H.R. 3189, Fed Oversight Reform and Modernization (FORM) Act of 2015

H.R. 3189

Fed Oversight Reform and Modernization (FORM) Act of 2015

November 18, 2015 (th Congress, th Session)

Staff Contact
John Huston

Floor Situation

On Wednesday, November 18, 2015, the House will begin consideration of H.R. 3189, the Fed Oversight Reform and Modernization (FORM) Act of 2015, under a structured rule.  H.R. 3189 was introduced on July 23, 2015, by Rep. Bill Huizenga (R-MI) and was referred to the Committee on Financial Services, and in addition, to the Committee on Oversight and Government Reform.  The Financial Services Committee ordered the bill reported by a vote of 33 to 25 on July 29, 2015. The Rules Committee print combines the text of H.R. 3189 and H.R. 2912, the Centennial Monetary Commission Act of 2015, as ordered reported by the Committee on Financial Services.

Bill Summary

H.R. 3189 makes a variety of changes to the Federal Reserve (Fed) system in an effort to increase transparency regarding Fed monetary policy decision making, systemically important financial institutions (SIFI) stress testing, and emergency lending,  among other reforms.  Major provisions of the bill include:

Monetary Policy Rule – The bill requires the Fed to generate a monetary policy rule to provide added transparency about the factors leading to future rate recommendations. A monetary policy rule is an equation that empirically shows why the Fed recommends a particular monetary policy course and allows the public to predict how the Fed will change course in the future depending on changes in the economy. The bill also requires the Fed to use cost-benefit analysis when promulgating all regulations.[1]Note:  The section legislates how the Fed communicates monetary policy to make it more transparent, but this section does not legislate any particular monetary policy course and therefore does not threaten the Fed’s independence in setting monetary policy.

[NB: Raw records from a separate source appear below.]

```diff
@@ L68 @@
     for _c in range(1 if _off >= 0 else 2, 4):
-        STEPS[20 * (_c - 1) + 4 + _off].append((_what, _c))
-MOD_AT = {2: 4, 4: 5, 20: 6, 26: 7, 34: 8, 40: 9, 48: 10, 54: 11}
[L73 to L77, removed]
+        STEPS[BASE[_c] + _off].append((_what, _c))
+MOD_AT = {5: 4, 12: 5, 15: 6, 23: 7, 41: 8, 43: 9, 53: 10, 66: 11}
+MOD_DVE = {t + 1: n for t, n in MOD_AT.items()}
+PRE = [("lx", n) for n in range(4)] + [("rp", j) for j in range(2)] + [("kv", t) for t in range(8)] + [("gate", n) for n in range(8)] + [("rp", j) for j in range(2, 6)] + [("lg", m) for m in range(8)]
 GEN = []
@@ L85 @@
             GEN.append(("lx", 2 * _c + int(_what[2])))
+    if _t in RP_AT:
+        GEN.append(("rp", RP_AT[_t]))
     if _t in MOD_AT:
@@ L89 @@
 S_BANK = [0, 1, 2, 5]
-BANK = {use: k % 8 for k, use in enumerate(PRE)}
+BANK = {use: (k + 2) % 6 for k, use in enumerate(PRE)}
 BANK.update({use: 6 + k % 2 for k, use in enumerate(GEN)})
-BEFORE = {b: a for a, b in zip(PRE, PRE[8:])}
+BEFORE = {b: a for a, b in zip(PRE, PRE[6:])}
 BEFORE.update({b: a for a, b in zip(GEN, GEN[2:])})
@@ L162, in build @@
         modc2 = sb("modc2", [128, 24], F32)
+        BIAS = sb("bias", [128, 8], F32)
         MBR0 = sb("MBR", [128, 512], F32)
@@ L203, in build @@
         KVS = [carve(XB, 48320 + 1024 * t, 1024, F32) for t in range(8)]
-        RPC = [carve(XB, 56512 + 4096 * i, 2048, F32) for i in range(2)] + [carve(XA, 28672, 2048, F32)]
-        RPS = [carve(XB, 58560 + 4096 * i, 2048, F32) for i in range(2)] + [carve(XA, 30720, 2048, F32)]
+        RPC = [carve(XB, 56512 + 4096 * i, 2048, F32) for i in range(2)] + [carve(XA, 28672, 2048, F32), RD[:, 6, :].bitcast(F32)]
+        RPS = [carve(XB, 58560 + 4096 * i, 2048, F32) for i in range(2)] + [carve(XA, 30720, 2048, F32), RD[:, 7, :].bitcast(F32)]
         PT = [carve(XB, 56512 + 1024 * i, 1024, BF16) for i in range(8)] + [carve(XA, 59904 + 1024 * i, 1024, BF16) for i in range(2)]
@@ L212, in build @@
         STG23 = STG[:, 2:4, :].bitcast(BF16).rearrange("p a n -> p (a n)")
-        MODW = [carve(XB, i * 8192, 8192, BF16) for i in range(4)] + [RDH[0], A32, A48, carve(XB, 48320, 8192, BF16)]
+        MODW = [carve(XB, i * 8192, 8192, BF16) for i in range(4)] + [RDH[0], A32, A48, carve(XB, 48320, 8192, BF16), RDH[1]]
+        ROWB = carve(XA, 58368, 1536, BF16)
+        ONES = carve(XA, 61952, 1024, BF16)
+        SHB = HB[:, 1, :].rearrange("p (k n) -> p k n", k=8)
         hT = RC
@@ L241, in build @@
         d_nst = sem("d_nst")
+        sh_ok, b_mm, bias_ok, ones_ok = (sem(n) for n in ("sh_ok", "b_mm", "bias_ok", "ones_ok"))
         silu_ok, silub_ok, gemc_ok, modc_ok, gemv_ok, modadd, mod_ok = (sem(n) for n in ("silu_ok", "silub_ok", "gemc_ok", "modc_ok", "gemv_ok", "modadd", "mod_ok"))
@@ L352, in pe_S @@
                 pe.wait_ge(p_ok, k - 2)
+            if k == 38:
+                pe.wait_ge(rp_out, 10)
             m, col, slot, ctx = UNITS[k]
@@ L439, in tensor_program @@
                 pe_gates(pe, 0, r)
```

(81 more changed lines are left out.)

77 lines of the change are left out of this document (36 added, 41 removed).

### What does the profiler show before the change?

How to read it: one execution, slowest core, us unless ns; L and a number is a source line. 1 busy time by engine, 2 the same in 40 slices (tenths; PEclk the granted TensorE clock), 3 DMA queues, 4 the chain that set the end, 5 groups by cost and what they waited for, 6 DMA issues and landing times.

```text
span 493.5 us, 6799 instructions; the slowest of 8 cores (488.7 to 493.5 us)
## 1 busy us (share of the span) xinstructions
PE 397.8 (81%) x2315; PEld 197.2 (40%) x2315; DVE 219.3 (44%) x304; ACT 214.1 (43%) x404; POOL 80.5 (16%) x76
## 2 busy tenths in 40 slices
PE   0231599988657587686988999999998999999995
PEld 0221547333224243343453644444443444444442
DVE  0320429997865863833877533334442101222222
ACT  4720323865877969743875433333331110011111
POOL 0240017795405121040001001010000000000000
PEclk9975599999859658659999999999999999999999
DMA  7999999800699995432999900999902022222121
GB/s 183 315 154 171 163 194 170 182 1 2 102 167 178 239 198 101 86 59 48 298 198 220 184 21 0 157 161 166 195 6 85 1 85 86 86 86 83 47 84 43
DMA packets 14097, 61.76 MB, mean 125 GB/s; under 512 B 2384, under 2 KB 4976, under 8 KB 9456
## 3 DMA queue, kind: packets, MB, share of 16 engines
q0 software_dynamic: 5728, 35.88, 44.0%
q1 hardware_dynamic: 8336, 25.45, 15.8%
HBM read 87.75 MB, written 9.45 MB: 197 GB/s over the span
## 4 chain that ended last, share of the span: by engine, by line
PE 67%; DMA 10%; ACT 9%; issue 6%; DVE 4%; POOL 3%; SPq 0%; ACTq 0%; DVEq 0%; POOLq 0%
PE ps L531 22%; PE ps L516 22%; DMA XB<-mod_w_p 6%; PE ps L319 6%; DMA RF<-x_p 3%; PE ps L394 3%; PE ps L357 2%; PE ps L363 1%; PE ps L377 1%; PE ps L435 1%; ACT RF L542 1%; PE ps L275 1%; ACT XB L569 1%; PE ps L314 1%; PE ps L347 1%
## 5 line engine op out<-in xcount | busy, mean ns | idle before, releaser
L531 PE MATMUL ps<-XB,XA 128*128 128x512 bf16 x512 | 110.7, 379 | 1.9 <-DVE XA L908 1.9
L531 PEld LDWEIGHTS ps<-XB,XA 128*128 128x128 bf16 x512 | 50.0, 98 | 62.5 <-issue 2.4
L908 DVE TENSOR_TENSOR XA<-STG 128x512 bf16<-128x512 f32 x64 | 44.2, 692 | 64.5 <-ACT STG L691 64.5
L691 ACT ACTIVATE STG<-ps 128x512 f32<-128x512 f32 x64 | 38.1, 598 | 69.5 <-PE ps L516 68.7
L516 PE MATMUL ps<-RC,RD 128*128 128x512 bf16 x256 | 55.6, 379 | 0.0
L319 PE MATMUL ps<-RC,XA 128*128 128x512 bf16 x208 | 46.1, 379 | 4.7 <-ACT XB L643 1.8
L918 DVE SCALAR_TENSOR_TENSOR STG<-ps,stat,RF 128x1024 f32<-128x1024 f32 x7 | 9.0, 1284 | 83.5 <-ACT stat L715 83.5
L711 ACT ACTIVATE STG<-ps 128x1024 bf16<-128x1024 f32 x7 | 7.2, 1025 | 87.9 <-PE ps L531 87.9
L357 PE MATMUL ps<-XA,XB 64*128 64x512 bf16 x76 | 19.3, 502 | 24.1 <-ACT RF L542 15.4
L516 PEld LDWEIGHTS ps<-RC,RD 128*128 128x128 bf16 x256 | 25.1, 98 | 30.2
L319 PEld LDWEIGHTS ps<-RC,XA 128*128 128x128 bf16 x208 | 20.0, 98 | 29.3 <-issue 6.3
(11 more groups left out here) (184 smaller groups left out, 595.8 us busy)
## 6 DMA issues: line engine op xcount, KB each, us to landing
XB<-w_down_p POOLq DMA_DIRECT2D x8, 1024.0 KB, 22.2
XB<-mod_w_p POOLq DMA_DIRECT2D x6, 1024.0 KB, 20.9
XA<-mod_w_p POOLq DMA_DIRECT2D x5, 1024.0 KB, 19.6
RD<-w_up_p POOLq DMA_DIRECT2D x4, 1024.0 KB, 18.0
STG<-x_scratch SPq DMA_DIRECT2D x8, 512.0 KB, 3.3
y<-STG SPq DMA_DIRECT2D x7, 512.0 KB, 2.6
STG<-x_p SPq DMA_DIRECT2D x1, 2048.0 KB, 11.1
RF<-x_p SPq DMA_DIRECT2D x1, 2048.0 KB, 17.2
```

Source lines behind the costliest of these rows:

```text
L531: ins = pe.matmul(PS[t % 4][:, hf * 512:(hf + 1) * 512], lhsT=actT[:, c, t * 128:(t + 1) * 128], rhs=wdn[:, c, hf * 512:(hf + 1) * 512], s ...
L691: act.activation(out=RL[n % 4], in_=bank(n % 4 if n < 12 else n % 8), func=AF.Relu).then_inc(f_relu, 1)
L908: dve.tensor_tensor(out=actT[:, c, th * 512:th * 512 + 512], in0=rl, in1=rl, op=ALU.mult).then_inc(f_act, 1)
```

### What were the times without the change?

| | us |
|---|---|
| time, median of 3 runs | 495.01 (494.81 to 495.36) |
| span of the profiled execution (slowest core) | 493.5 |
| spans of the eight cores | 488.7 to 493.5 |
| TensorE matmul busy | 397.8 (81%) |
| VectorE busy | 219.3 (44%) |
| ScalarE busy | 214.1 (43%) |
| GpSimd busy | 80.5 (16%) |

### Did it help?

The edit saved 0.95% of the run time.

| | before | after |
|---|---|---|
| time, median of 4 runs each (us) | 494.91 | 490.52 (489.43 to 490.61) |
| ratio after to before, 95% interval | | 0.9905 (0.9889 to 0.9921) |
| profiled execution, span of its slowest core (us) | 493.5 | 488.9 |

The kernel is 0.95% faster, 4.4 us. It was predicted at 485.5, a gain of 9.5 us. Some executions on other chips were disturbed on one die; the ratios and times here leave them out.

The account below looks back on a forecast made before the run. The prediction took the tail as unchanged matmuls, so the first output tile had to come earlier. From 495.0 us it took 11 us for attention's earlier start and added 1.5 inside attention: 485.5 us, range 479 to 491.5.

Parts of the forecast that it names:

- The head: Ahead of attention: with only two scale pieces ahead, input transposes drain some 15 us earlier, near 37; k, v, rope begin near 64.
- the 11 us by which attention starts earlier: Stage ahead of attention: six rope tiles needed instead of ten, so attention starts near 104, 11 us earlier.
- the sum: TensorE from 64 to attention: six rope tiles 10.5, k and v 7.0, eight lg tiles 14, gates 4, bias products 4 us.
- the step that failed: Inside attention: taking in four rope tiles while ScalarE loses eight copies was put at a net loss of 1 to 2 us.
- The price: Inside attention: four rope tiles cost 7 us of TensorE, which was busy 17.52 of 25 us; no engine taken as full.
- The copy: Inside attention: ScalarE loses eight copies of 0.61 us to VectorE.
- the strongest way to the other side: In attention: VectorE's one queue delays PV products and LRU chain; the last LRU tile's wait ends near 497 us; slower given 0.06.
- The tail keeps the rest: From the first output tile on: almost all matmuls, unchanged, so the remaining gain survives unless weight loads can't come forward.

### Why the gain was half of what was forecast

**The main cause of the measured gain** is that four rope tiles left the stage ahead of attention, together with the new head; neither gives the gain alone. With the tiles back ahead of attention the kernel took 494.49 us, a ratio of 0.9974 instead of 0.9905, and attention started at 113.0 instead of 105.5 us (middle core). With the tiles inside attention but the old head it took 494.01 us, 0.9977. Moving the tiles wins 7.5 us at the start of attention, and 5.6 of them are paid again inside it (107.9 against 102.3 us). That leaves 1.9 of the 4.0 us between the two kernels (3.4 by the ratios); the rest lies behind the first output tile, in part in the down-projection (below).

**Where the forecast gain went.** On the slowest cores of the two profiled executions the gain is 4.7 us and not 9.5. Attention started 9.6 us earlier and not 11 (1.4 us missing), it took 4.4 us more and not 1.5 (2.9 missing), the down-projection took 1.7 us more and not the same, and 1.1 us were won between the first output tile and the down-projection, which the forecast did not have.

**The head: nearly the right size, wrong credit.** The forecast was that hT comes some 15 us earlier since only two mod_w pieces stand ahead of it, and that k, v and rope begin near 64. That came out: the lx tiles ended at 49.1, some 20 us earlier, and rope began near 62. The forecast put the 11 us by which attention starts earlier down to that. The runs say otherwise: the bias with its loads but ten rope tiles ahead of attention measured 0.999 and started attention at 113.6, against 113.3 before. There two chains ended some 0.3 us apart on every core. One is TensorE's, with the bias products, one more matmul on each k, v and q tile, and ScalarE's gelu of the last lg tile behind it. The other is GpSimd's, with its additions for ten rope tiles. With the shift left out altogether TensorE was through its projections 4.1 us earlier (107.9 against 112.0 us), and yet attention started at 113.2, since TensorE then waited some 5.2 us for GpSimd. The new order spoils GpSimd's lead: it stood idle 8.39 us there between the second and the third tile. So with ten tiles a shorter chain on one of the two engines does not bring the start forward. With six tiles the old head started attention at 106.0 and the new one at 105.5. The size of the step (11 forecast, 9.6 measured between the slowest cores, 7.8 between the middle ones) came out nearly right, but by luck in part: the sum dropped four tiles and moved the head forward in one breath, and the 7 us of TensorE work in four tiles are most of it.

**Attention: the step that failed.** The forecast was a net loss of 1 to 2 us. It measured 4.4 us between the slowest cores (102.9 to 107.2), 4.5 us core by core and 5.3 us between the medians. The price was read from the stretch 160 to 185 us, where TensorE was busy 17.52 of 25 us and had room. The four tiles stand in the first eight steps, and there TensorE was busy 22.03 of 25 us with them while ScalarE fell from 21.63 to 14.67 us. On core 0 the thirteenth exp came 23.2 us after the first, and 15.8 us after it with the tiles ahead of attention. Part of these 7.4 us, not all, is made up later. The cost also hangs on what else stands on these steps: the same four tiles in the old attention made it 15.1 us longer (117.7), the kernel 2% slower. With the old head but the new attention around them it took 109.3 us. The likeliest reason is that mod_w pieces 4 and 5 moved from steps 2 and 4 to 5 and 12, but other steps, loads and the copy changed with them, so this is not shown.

Fed Audit—The bill requires the Government Accountability Office (GAO) to conduct an audit within 12 months of the date of enactment and to report to Congress within 90 days of completion of the audit. The audit must include a detailed description of the findings of the audit with GAO’s recommendations for legislative and administrative action.[2] Additionally, if the Fed’s submission does not meet the bill’s requirements for a valid monetary policy rule, the bill allows the House Financial Services Committee or the Senate Banking Committee to instruct the GAO to conduct a one-time audit of the Fed’s conduct of monetary policy along certain parameters specified by the requesting committee.[3]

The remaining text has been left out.